▸ **PROBLEM STATEMENT**
Set down each line exactly, beginning with the one that contains "- A stretch" and continuing through the last line of the listing, and nothing else.

▸ **ENTRIES PROVIDED**
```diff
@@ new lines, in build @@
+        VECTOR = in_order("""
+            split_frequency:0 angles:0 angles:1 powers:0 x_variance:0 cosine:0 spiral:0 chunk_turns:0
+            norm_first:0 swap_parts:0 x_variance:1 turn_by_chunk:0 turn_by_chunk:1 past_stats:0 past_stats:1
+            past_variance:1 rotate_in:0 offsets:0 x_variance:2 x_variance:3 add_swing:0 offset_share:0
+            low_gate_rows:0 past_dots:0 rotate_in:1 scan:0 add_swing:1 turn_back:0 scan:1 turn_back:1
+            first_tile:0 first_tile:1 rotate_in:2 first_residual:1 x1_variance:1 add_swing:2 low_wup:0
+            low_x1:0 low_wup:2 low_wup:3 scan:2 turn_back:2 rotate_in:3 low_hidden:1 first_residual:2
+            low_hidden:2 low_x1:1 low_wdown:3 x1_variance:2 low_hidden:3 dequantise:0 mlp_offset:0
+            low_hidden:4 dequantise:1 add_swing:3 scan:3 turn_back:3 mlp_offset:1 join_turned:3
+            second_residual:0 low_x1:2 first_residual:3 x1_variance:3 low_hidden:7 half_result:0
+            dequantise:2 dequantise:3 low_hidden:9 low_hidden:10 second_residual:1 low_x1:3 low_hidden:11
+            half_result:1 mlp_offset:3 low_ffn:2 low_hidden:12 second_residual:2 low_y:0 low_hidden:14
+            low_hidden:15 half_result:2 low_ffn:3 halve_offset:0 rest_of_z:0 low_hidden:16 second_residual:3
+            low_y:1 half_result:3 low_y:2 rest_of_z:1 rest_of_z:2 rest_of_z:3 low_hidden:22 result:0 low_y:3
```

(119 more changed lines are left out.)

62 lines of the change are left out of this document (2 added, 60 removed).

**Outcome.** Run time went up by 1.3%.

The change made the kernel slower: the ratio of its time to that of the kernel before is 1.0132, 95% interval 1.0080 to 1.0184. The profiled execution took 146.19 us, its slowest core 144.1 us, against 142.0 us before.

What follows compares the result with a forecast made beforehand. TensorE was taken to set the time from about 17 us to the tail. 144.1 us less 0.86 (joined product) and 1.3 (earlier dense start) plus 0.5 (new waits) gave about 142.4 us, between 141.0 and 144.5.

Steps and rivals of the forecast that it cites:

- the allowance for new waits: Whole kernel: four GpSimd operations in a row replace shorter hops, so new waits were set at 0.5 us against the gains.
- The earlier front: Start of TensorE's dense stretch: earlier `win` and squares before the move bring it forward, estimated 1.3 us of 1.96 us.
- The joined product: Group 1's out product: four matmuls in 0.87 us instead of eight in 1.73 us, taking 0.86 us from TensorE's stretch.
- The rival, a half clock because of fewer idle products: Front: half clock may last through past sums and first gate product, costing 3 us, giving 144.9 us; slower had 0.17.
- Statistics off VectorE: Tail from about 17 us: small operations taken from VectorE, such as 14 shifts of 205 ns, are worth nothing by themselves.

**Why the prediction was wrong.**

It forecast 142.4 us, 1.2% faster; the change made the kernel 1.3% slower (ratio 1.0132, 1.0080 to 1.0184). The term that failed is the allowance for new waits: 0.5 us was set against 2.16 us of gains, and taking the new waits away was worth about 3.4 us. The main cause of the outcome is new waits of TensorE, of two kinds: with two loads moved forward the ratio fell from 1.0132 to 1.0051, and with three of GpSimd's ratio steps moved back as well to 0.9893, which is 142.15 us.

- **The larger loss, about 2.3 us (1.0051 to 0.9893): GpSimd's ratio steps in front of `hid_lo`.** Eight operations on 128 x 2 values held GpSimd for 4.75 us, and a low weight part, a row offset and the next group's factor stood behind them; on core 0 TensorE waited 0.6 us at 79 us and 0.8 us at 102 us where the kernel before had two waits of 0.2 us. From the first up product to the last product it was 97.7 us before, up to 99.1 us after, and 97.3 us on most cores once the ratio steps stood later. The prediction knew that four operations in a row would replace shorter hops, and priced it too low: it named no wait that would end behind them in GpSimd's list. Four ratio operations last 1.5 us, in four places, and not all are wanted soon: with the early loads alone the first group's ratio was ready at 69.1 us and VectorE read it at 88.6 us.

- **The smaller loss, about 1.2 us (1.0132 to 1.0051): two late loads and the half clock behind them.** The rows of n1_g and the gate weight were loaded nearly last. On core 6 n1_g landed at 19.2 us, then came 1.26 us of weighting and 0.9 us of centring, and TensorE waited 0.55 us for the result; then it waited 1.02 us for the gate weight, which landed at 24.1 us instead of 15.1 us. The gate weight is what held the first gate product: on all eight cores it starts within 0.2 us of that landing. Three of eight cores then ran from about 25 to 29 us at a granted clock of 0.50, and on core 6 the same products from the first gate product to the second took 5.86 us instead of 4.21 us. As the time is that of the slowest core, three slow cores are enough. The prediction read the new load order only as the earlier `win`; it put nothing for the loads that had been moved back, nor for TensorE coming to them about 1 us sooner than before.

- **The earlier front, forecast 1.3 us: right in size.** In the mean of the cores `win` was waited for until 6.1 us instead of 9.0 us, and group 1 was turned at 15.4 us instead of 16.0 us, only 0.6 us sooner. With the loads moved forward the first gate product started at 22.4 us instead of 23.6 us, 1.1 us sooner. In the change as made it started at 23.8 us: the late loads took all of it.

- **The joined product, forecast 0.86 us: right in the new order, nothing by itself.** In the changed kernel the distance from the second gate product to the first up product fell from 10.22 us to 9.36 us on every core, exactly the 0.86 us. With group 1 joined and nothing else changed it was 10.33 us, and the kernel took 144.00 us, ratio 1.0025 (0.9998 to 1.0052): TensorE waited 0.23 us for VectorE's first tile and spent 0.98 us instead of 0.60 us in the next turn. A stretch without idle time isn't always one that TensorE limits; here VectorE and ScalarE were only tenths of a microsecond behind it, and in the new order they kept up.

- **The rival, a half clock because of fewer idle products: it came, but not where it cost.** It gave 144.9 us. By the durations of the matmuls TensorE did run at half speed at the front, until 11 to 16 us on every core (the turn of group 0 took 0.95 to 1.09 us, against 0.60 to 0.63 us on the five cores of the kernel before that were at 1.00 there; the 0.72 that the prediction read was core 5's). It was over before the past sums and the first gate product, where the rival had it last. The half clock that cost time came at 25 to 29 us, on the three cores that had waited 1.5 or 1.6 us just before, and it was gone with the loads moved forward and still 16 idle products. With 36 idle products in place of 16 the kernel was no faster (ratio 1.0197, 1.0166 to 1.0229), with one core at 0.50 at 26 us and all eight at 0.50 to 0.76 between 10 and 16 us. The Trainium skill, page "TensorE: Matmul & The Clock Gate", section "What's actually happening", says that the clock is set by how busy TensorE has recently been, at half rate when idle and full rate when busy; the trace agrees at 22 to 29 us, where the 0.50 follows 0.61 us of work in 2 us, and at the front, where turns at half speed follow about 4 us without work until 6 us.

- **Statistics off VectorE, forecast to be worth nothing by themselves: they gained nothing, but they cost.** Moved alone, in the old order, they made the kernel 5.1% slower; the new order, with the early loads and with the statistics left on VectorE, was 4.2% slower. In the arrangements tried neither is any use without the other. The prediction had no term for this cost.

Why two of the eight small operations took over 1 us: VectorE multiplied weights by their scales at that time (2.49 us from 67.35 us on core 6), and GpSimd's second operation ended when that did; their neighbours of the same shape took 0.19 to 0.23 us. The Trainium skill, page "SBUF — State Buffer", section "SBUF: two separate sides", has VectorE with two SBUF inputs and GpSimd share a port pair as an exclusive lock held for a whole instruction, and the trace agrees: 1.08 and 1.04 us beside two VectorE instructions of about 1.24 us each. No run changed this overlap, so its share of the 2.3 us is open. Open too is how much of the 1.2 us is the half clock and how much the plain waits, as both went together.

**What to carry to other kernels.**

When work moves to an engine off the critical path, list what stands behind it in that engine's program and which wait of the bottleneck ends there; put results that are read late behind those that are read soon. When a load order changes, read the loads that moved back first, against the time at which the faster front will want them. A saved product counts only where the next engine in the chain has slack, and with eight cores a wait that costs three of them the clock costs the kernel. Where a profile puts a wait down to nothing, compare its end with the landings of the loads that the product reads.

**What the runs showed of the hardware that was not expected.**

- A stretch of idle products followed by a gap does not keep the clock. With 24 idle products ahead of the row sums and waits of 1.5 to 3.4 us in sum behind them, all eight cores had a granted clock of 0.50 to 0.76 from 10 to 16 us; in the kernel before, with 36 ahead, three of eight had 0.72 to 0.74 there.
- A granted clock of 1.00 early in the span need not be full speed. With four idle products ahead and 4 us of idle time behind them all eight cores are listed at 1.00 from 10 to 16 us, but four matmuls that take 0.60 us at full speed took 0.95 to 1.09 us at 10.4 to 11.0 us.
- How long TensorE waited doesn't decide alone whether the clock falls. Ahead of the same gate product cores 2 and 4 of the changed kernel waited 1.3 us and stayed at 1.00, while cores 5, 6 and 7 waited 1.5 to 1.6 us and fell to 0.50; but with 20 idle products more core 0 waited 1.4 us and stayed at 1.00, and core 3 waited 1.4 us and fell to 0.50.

▸ **SOLUTION TO THIS EXERCISE**
- A stretch of idle products followed by a gap does not keep the clock. With 24 idle products ahead of the row sums and waits of 1.5 to 3.4 us in sum behind them, all eight cores had a granted clock of 0.50 to 0.76 from 10 to 16 us; in the kernel before, with 36 ahead, three of eight had 0.72 to 0.74 there.
- A granted clock of 1.00 early in the span need not be full speed. With four idle products ahead and 4 us of idle time behind them all eight cores are listed at 1.00 from 10 to 16 us, but four matmuls that take 0.60 us at full speed took 0.95 to 1.09 us at 10.4 to 11.0 us.
- How long TensorE waited doesn't decide alone whether the clock falls. Ahead of the same gate product cores 2 and 4 of the changed kernel waited 1.3 us and stayed at 1.00, while cores 5, 6 and 7 waited 1.5 to 1.6 us and fell to 0.50; but with 20 idle products more core 0 waited 1.4 us and stayed at 1.00, and core 3 waited 1.4 us and fell to 0.50.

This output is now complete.